▶ What to do:
All the entries below should be reproduced exactly.

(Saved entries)
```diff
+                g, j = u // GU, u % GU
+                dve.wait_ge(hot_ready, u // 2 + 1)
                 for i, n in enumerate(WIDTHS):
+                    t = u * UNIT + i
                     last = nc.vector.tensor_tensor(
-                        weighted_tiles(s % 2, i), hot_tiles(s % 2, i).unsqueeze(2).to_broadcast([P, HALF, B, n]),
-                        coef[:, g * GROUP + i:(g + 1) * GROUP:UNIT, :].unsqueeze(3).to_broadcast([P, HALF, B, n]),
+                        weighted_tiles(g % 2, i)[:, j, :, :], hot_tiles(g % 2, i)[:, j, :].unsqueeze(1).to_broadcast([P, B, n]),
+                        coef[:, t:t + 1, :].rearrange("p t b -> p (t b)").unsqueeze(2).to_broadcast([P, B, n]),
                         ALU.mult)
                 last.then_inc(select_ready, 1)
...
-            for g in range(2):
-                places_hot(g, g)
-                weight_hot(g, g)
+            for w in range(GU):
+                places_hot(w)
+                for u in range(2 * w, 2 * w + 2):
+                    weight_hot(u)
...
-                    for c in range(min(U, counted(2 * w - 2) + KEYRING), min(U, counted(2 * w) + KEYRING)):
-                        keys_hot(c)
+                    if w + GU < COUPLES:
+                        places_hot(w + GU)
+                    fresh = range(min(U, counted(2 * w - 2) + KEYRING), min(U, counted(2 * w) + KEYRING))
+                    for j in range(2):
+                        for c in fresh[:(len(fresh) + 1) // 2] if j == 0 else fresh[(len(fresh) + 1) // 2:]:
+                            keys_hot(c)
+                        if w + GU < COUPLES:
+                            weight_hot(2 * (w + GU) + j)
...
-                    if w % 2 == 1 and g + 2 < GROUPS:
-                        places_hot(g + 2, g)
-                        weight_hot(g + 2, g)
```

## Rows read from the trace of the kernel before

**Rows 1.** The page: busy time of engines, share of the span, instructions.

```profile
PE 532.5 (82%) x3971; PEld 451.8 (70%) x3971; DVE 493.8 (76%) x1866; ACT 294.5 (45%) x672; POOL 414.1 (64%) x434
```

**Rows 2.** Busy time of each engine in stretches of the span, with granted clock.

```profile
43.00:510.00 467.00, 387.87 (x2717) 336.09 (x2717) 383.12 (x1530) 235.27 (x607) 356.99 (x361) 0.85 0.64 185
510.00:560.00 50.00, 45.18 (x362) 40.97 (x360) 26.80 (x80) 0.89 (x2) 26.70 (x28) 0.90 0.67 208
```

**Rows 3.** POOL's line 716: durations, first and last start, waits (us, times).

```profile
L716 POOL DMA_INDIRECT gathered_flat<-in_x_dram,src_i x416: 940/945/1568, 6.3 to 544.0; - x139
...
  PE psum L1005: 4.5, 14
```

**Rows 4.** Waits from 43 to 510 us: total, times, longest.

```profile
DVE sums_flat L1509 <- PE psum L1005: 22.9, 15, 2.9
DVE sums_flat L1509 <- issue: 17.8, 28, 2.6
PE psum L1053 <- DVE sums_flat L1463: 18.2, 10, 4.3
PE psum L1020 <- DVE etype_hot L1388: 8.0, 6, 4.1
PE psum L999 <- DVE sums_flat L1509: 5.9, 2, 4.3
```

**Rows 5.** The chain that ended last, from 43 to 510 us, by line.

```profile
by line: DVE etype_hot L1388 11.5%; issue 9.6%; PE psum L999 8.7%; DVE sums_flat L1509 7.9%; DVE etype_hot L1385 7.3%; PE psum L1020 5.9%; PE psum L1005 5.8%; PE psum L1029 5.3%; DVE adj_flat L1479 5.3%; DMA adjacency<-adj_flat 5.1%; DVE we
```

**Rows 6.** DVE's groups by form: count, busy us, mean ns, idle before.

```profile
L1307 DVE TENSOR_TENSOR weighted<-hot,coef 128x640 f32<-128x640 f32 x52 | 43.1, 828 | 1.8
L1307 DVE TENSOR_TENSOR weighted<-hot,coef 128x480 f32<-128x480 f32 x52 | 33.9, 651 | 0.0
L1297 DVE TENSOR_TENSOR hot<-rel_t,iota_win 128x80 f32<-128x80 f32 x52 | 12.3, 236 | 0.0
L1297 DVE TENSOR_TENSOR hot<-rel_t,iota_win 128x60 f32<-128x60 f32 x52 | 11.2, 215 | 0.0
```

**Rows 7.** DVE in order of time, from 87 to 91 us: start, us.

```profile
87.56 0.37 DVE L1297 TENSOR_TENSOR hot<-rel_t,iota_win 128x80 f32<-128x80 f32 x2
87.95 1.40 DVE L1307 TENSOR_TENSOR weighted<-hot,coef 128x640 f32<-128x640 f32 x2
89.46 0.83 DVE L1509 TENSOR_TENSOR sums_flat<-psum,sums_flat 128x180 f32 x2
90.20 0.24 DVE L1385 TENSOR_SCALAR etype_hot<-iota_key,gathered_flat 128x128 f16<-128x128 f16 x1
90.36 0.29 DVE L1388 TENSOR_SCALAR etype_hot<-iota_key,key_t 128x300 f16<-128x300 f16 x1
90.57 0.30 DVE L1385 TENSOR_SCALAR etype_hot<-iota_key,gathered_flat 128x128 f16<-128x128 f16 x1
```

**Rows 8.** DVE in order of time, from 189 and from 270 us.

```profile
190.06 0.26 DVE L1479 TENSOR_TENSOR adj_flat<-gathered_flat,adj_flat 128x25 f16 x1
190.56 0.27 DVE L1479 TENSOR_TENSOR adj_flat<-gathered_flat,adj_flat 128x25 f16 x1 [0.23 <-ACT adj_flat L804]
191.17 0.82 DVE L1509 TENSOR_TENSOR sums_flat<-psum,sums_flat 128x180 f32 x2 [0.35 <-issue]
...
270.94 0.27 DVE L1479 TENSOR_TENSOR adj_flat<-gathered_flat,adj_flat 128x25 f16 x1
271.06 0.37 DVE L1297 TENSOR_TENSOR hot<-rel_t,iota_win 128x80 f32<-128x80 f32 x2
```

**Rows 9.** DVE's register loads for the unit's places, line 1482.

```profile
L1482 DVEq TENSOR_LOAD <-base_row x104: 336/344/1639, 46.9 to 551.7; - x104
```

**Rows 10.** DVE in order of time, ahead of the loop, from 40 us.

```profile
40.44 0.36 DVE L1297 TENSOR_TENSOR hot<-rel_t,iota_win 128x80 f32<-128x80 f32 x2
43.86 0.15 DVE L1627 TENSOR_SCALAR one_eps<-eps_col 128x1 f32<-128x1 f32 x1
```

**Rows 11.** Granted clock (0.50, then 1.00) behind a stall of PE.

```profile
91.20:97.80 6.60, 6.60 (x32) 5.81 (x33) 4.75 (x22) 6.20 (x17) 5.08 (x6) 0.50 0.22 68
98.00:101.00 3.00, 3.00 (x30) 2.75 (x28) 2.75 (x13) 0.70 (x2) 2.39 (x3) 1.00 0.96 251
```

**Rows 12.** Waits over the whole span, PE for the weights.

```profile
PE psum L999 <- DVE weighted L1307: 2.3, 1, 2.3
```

▶ Answer to this exercise:
```diff
+                g, j = u // GU, u % GU
+                dve.wait_ge(hot_ready, u // 2 + 1)
                 for i, n in enumerate(WIDTHS):
+                    t = u * UNIT + i
                     last = nc.vector.tensor_tensor(
-                        weighted_tiles(s % 2, i), hot_tiles(s % 2, i).unsqueeze(2).to_broadcast([P, HALF, B, n]),
-                        coef[:, g * GROUP + i:(g + 1) * GROUP:UNIT, :].unsqueeze(3).to_broadcast([P, HALF, B, n]),
+                        weighted_tiles(g % 2, i)[:, j, :, :], hot_tiles(g % 2, i)[:, j, :].unsqueeze(1).to_broadcast([P, B, n]),
+                        coef[:, t:t + 1, :].rearrange("p t b -> p (t b)").unsqueeze(2).to_broadcast([P, B, n]),
                         ALU.mult)
                 last.then_inc(select_ready, 1)
...
-            for g in range(2):
-                places_hot(g, g)
-                weight_hot(g, g)
+            for w in range(GU):
+                places_hot(w)
+                for u in range(2 * w, 2 * w + 2):
+                    weight_hot(u)
...
-                    for c in range(min(U, counted(2 * w - 2) + KEYRING), min(U, counted(2 * w) + KEYRING)):
-                        keys_hot(c)
+                    if w + GU < COUPLES:
+                        places_hot(w + GU)
+                    fresh = range(min(U, counted(2 * w - 2) + KEYRING), min(U, counted(2 * w) + KEYRING))
+                    for j in range(2):
+                        for c in fresh[:(len(fresh) + 1) // 2] if j == 0 else fresh[(len(fresh) + 1) // 2:]:
+                            keys_hot(c)
+                        if w + GU < COUPLES:
+                            weight_hot(2 * (w + GU) + j)
...
-                    if w % 2 == 1 and g + 2 < GROUPS:
-                        places_hot(g + 2, g)
-                        weight_hot(g + 2, g)
```

## Rows read from the trace of the kernel before

**Rows 1.** The page: busy time of engines, share of the span, instructions.

```profile
PE 532.5 (82%) x3971; PEld 451.8 (70%) x3971; DVE 493.8 (76%) x1866; ACT 294.5 (45%) x672; POOL 414.1 (64%) x434
```

**Rows 2.** Busy time of each engine in stretches of the span, with granted clock.

```profile
43.00:510.00 467.00, 387.87 (x2717) 336.09 (x2717) 383.12 (x1530) 235.27 (x607) 356.99 (x361) 0.85 0.64 185
510.00:560.00 50.00, 45.18 (x362) 40.97 (x360) 26.80 (x80) 0.89 (x2) 26.70 (x28) 0.90 0.67 208
```

**Rows 3.** POOL's line 716: durations, first and last start, waits (us, times).

```profile
L716 POOL DMA_INDIRECT gathered_flat<-in_x_dram,src_i x416: 940/945/1568, 6.3 to 544.0; - x139
...
  PE psum L1005: 4.5, 14
```

**Rows 4.** Waits from 43 to 510 us: total, times, longest.

```profile
DVE sums_flat L1509 <- PE psum L1005: 22.9, 15, 2.9
DVE sums_flat L1509 <- issue: 17.8, 28, 2.6
PE psum L1053 <- DVE sums_flat L1463: 18.2, 10, 4.3
PE psum L1020 <- DVE etype_hot L1388: 8.0, 6, 4.1
PE psum L999 <- DVE sums_flat L1509: 5.9, 2, 4.3
```

**Rows 5.** The chain that ended last, from 43 to 510 us, by line.

```profile
by line: DVE etype_hot L1388 11.5%; issue 9.6%; PE psum L999 8.7%; DVE sums_flat L1509 7.9%; DVE etype_hot L1385 7.3%; PE psum L1020 5.9%; PE psum L1005 5.8%; PE psum L1029 5.3%; DVE adj_flat L1479 5.3%; DMA adjacency<-adj_flat 5.1%; DVE we
```

**Rows 6.** DVE's groups by form: count, busy us, mean ns, idle before.

```profile
L1307 DVE TENSOR_TENSOR weighted<-hot,coef 128x640 f32<-128x640 f32 x52 | 43.1, 828 | 1.8
L1307 DVE TENSOR_TENSOR weighted<-hot,coef 128x480 f32<-128x480 f32 x52 | 33.9, 651 | 0.0
L1297 DVE TENSOR_TENSOR hot<-rel_t,iota_win 128x80 f32<-128x80 f32 x52 | 12.3, 236 | 0.0
L1297 DVE TENSOR_TENSOR hot<-rel_t,iota_win 128x60 f32<-128x60 f32 x52 | 11.2, 215 | 0.0
```

**Rows 7.** DVE in order of time, from 87 to 91 us: start, us.

```profile
87.56 0.37 DVE L1297 TENSOR_TENSOR hot<-rel_t,iota_win 128x80 f32<-128x80 f32 x2
87.95 1.40 DVE L1307 TENSOR_TENSOR weighted<-hot,coef 128x640 f32<-128x640 f32 x2
89.46 0.83 DVE L1509 TENSOR_TENSOR sums_flat<-psum,sums_flat 128x180 f32 x2
90.20 0.24 DVE L1385 TENSOR_SCALAR etype_hot<-iota_key,gathered_flat 128x128 f16<-128x128 f16 x1
90.36 0.29 DVE L1388 TENSOR_SCALAR etype_hot<-iota_key,key_t 128x300 f16<-128x300 f16 x1
90.57 0.30 DVE L1385 TENSOR_SCALAR etype_hot<-iota_key,gathered_flat 128x128 f16<-128x128 f16 x1
```

**Rows 8.** DVE in order of time, from 189 and from 270 us.

```profile
190.06 0.26 DVE L1479 TENSOR_TENSOR adj_flat<-gathered_flat,adj_flat 128x25 f16 x1
190.56 0.27 DVE L1479 TENSOR_TENSOR adj_flat<-gathered_flat,adj_flat 128x25 f16 x1 [0.23 <-ACT adj_flat L804]
191.17 0.82 DVE L1509 TENSOR_TENSOR sums_flat<-psum,sums_flat 128x180 f32 x2 [0.35 <-issue]
...
270.94 0.27 DVE L1479 TENSOR_TENSOR adj_flat<-gathered_flat,adj_flat 128x25 f16 x1
271.06 0.37 DVE L1297 TENSOR_TENSOR hot<-rel_t,iota_win 128x80 f32<-128x80 f32 x2
```

**Rows 9.** DVE's register loads for the unit's places, line 1482.

```profile
L1482 DVEq TENSOR_LOAD <-base_row x104: 336/344/1639, 46.9 to 551.7; - x104
```

**Rows 10.** DVE in order of time, ahead of the loop, from 40 us.

```profile
40.44 0.36 DVE L1297 TENSOR_TENSOR hot<-rel_t,iota_win 128x80 f32<-128x80 f32 x2
43.86 0.15 DVE L1627 TENSOR_SCALAR one_eps<-eps_col 128x1 f32<-128x1 f32 x1
```

**Rows 11.** Granted clock (0.50, then 1.00) behind a stall of PE.

```profile
91.20:97.80 6.60, 6.60 (x32) 5.81 (x33) 4.75 (x22) 6.20 (x17) 5.08 (x6) 0.50 0.22 68
98.00:101.00 3.00, 3.00 (x30) 2.75 (x28) 2.75 (x13) 0.70 (x2) 2.39 (x3) 1.00 0.96 251
```

**Rows 12.** Waits over the whole span, PE for the weights.

```profile
PE psum L999 <- DVE weighted L1307: 2.3, 1, 2.3
```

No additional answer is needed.